Defeasible Reasoning via Datalog$^\neg$
Michael J. Maher
TL;DR
The paper presents a metaprogramming-based method to compile the scalable defeasible logic ${ DL}(\partial_{||})$ into $Datalog^\neg$ under the well-founded semantics $WF91$, with a proof of correctness and a linear-size translation. By transforming a propositional Metaprogram of the defeasible theory into a stratified, rule-aware form, it enables sound approximations and efficient execution even on incomplete $Datalog^\neg$ engines. The work identifies structural properties of ${ DL}(\partial_{||})$ that support efficient implementation, innovation in partial evaluation and unfolding/folding transformations, and a detailed pathway from a defeasible theory to a practical, scalable logic-programming representation.

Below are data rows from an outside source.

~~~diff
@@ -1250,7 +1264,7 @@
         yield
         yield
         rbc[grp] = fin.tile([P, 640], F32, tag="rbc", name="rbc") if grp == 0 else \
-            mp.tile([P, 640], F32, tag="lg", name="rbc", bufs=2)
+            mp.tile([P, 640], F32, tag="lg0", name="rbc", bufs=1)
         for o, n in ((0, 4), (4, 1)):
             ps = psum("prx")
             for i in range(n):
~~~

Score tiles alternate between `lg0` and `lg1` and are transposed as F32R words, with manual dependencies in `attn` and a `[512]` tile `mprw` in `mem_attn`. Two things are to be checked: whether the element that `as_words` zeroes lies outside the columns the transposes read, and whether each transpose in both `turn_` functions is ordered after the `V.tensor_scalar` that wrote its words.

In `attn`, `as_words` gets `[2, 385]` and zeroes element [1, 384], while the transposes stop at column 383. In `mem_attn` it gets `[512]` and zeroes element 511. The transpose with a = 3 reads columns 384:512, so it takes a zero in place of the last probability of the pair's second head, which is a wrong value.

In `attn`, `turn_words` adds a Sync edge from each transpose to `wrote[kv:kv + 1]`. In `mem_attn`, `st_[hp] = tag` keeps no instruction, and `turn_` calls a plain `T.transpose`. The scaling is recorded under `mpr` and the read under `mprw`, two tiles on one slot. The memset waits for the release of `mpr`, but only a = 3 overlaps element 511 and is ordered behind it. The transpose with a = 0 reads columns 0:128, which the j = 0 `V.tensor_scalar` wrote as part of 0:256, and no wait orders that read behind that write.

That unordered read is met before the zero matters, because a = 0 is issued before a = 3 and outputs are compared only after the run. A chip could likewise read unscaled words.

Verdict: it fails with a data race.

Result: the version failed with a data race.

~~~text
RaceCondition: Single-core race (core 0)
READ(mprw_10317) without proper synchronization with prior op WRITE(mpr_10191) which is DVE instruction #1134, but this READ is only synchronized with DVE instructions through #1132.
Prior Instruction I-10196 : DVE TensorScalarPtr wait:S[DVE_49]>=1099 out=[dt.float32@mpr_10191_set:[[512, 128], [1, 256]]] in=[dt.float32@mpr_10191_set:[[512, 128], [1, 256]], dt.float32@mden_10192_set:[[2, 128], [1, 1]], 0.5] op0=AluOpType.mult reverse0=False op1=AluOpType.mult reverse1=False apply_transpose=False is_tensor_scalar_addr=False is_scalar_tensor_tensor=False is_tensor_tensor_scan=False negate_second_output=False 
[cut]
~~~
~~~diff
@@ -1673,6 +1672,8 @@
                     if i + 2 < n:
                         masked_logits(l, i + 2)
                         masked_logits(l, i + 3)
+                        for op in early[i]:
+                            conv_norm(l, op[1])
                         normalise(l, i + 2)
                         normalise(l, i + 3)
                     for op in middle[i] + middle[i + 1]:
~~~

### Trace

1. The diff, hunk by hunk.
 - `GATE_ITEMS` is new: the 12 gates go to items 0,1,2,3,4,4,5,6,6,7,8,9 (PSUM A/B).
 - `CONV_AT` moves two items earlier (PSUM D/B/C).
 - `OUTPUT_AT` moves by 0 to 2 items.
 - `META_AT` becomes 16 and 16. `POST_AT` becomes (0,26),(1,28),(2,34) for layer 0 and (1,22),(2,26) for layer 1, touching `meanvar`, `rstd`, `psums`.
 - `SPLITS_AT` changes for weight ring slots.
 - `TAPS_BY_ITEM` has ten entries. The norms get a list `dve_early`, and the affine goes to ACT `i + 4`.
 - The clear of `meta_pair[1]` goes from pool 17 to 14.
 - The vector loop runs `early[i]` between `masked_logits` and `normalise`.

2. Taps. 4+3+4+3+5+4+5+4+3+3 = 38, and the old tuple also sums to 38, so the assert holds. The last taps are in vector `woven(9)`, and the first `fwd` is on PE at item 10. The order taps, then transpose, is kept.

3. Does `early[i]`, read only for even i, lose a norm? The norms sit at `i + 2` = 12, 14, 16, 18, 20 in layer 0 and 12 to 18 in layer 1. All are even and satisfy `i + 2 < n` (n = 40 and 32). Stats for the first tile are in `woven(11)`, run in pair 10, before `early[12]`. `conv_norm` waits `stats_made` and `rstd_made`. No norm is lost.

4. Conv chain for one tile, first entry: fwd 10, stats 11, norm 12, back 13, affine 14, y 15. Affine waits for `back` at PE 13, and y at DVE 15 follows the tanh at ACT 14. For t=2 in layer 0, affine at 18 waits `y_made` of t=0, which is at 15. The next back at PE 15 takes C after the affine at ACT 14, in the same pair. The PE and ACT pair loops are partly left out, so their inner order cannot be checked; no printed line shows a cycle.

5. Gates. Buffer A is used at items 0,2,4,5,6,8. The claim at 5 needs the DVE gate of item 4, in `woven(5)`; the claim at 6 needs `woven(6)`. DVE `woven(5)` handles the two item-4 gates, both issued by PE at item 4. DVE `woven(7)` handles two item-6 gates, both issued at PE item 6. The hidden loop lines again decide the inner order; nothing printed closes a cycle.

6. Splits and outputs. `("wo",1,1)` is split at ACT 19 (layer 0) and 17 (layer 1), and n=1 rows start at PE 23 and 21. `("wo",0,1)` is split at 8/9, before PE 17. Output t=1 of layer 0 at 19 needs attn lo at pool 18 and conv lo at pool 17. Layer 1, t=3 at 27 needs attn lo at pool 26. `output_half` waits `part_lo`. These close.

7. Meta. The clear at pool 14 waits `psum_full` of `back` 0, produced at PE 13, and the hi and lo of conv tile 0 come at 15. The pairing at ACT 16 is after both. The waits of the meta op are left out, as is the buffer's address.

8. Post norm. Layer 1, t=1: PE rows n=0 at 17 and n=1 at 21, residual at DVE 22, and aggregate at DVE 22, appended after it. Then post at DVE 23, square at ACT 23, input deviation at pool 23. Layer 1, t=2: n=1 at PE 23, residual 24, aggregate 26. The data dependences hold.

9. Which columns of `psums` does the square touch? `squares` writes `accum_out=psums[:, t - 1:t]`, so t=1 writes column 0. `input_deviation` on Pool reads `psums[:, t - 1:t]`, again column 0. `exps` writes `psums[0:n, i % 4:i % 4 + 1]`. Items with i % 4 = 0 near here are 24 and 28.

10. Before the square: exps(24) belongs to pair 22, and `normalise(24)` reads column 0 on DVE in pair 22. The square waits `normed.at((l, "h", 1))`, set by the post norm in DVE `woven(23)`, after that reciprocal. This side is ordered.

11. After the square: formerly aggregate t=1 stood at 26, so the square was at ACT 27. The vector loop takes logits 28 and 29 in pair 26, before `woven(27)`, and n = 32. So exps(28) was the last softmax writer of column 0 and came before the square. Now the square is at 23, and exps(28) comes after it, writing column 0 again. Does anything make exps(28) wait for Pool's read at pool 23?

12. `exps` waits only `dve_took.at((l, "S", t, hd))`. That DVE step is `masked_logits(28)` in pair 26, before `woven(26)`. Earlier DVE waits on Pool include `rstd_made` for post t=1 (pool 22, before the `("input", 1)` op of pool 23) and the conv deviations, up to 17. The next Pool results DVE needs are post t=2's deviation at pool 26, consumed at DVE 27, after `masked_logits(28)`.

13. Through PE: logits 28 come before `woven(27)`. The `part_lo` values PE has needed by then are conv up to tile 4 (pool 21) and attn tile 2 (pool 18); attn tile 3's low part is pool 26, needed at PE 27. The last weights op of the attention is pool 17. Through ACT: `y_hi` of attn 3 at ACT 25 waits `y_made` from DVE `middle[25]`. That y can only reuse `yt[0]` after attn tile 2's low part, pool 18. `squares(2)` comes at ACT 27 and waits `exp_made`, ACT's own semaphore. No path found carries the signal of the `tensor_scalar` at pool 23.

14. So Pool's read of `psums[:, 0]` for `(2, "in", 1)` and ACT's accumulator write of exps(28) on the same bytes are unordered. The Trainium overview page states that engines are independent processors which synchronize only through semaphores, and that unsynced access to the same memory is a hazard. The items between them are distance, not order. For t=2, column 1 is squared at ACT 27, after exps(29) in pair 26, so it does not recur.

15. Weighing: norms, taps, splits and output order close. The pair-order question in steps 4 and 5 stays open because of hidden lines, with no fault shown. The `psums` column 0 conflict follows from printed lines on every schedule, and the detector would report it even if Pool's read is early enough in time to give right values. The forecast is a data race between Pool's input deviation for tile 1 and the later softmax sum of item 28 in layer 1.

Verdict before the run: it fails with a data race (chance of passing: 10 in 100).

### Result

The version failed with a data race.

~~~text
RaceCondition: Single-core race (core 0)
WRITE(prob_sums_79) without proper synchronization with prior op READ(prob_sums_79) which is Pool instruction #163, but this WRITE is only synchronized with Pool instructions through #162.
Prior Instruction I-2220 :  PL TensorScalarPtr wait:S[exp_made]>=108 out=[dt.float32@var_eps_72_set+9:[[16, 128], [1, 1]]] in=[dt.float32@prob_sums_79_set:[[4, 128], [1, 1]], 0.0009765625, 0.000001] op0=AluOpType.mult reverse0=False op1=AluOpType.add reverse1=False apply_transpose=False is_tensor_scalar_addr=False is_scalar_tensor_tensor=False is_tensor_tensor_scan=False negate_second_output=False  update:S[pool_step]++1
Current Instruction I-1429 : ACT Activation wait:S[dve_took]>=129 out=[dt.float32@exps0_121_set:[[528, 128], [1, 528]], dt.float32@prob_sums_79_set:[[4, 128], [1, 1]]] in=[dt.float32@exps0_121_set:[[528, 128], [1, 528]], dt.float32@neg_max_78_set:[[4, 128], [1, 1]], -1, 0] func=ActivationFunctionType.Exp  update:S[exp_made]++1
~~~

The approach is generalizable to other defeasible logics and provides a blueprint for leveraging metaprograms to bridge nonmonotonic reasoning with mature logic-programming ecosystems, offering both exact and approximate execution strategies. These contributions advance scalable reasoning in defeasible logics and inform design choices for future defeasible systems and their implementations.
Abstract
We address the problem of compiling defeasible theories to Datalog$^\neg$ programs. We prove the correctness of this compilation, for the defeasible logic $DL(\partial_{||})$, but the techniques we use apply to many other defeasible logics. Structural properties of $DL(\partial_{||})$ are identified that support efficient implementation and/or approximation of the conclusions of defeasible theories in the logic, compared with other defeasible logics. We also use previously well-studied structural properties of logic programs to adapt to incomplete Datalog$^\neg$ implementations.